|The Renaissance Society at the University of Chicago|
|Location||5811 S. Ellis Ave. Chicago, IL 60637|
The Renaissance Society is a non-collecting museum founded in 1915 to encourage the growth and understanding of contemporary art. The Society presents four or five exhibitions each year, featuring both internationally and locally renowned artists. Located on the campus of The University of Chicago in Chicago, Illinois, it is one of the nation's oldest museums devoted exclusively to contemporary art.
From 1929 to 1935, the Society was led by important photographer and artist Eva Watson-Schütze, who helped create groundbreaking exhibitions of modernists including Braque, Arp, Brancusi, Miró, and Picasso. Important one-person exhibitions organized by the Society included Henri Matisse (1930); Alexander Calder (1934); Fernand Léger (1936); László Moholy-Nagy (1939); John Sloan (1942); Käthe Kollwitz, Paul Klee (1946), Mies van der Rohe (1947); Diego Rivera (1949); José Clemente Orozco (1951); Marc Chagall (1958); Réné Magritte (1964) and Henry Moore (1967). A distinguished history of educational programs featured luminaries such as Sergei Prokofiev, Alfred Barr, Leonard Bernstein, Gertrude Stein, Zora Neale Hurston, and Paul Tillich.
Since 1974, Executive Director and Chief Curator Susanne Ghez has led The Renaissance Society to focusing on the forefront of the visual arts, maintaining an international reputation as one of the finest resources for contemporary art. Since the mid-1970s, Ghez has introduced Chicago audiences to leading contemporary artists such as Robert Smithson, Louise Bourgeois, Anselm Kiefer, Georg Baselitz, Daniel Buren, On Kawara, Gunther Forg, Juan Muñoz, Hanne Darboven, Jean-Marc Bustamante, Thomas Struth, Felix Gonzalez-Torres, Kara Walker, Arturo Herrera, Darren Almond, Thomas Hirschhorn, and Mark Manders.

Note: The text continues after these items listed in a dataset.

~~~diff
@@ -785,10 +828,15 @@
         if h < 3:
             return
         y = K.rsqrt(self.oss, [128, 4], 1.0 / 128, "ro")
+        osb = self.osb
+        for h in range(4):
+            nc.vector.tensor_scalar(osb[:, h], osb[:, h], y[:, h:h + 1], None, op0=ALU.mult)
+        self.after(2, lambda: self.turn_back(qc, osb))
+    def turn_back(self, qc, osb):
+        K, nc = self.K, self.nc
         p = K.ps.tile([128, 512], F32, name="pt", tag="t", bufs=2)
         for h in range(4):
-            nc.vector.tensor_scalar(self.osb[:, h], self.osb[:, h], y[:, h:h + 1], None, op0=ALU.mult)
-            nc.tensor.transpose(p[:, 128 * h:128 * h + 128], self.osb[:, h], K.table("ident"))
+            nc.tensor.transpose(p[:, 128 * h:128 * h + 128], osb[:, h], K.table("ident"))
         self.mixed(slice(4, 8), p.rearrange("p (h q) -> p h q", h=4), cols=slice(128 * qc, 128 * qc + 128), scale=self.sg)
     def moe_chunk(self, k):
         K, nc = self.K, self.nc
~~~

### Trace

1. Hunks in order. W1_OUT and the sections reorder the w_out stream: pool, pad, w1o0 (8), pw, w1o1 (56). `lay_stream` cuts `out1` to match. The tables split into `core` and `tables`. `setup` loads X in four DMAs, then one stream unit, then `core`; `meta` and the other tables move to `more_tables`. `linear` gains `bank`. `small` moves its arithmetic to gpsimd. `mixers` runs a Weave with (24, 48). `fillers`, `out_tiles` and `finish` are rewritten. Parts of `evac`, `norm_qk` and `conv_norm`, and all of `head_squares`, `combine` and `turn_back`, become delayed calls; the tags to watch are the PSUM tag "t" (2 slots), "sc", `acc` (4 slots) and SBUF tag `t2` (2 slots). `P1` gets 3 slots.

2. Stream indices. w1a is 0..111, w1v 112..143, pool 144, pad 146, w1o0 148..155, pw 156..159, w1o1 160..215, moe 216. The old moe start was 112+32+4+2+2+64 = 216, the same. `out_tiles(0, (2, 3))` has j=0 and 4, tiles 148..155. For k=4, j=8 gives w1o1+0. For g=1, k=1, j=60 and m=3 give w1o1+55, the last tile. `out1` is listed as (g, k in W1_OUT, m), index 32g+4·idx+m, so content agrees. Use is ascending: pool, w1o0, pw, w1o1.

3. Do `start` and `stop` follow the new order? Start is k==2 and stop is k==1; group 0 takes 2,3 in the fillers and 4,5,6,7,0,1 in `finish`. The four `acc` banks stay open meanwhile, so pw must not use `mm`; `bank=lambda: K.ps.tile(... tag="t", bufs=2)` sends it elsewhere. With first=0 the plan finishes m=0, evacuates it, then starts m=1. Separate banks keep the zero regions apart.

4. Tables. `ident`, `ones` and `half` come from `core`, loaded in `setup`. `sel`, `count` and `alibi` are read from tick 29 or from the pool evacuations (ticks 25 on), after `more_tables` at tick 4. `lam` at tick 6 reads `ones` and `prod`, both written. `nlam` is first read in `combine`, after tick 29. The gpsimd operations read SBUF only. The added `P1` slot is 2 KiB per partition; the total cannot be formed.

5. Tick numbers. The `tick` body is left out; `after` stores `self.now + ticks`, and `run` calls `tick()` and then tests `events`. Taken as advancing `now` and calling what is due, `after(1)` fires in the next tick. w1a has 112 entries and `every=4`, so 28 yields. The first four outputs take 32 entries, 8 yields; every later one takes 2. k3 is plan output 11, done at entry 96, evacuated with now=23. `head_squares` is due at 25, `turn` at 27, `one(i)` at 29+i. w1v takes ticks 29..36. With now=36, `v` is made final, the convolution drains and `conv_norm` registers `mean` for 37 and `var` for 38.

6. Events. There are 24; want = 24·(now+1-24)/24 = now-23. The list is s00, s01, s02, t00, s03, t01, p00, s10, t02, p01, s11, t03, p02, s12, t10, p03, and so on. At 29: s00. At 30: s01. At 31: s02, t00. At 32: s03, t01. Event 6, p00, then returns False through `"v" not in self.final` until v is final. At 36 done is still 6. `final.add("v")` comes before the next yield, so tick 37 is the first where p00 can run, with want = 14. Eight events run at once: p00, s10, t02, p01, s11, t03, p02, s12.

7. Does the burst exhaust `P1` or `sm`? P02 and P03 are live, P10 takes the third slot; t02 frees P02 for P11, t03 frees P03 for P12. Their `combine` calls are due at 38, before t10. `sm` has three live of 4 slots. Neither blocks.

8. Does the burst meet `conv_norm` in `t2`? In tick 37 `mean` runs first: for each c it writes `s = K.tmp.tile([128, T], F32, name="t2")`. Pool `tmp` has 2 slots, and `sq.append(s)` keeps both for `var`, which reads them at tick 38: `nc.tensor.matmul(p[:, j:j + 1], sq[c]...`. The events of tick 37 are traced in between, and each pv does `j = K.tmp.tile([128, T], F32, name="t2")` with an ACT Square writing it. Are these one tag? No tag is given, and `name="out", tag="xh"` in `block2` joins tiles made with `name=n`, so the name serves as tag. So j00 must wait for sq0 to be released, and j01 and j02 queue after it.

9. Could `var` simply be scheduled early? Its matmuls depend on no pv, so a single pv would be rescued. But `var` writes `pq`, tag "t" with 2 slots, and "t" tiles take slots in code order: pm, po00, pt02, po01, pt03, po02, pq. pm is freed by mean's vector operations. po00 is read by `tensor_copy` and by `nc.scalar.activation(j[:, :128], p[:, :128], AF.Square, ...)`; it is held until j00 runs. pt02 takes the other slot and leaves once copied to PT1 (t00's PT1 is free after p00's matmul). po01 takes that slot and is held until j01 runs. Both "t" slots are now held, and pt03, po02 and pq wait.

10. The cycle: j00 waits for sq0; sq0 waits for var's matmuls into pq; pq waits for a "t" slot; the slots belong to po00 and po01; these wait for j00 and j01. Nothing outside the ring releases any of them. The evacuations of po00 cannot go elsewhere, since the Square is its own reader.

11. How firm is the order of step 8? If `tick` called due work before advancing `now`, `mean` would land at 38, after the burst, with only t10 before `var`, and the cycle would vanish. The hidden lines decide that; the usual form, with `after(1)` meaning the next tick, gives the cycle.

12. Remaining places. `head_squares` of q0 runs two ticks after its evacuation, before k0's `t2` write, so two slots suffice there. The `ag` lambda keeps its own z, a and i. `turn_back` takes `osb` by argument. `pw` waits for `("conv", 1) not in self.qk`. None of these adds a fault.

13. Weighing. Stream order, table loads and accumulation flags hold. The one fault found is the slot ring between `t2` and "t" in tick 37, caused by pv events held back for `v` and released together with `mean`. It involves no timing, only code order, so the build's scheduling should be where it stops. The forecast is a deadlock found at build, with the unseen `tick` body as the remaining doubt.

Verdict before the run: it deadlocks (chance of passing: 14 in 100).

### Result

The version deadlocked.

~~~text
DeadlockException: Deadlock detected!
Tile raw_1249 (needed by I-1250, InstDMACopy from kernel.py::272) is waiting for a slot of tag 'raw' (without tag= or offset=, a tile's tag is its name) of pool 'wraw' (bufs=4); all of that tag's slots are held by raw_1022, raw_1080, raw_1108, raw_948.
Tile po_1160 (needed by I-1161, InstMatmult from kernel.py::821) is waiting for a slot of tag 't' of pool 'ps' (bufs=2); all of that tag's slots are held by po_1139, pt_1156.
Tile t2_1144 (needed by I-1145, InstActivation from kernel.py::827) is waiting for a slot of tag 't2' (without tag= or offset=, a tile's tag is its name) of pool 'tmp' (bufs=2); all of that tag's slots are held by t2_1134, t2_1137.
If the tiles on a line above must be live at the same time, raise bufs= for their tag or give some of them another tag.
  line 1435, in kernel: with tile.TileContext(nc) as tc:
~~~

Hamza Walker, Associate Curator and Director of Education, was called one of the "seven most influential curators in the country" by The New York Times, which also described him as "one of the museum world's most talented essayists." Walker won the Ordway Prize in 2010, in recognition of his innovative curatorial work as well as his wide-ranging thinking and writing about contemporary art.
Today, The Renaissance Society also sponsors concerts, performances, film and video screenings, poetry and fiction readings, and lectures by noted contemporary artists, critics and scholars.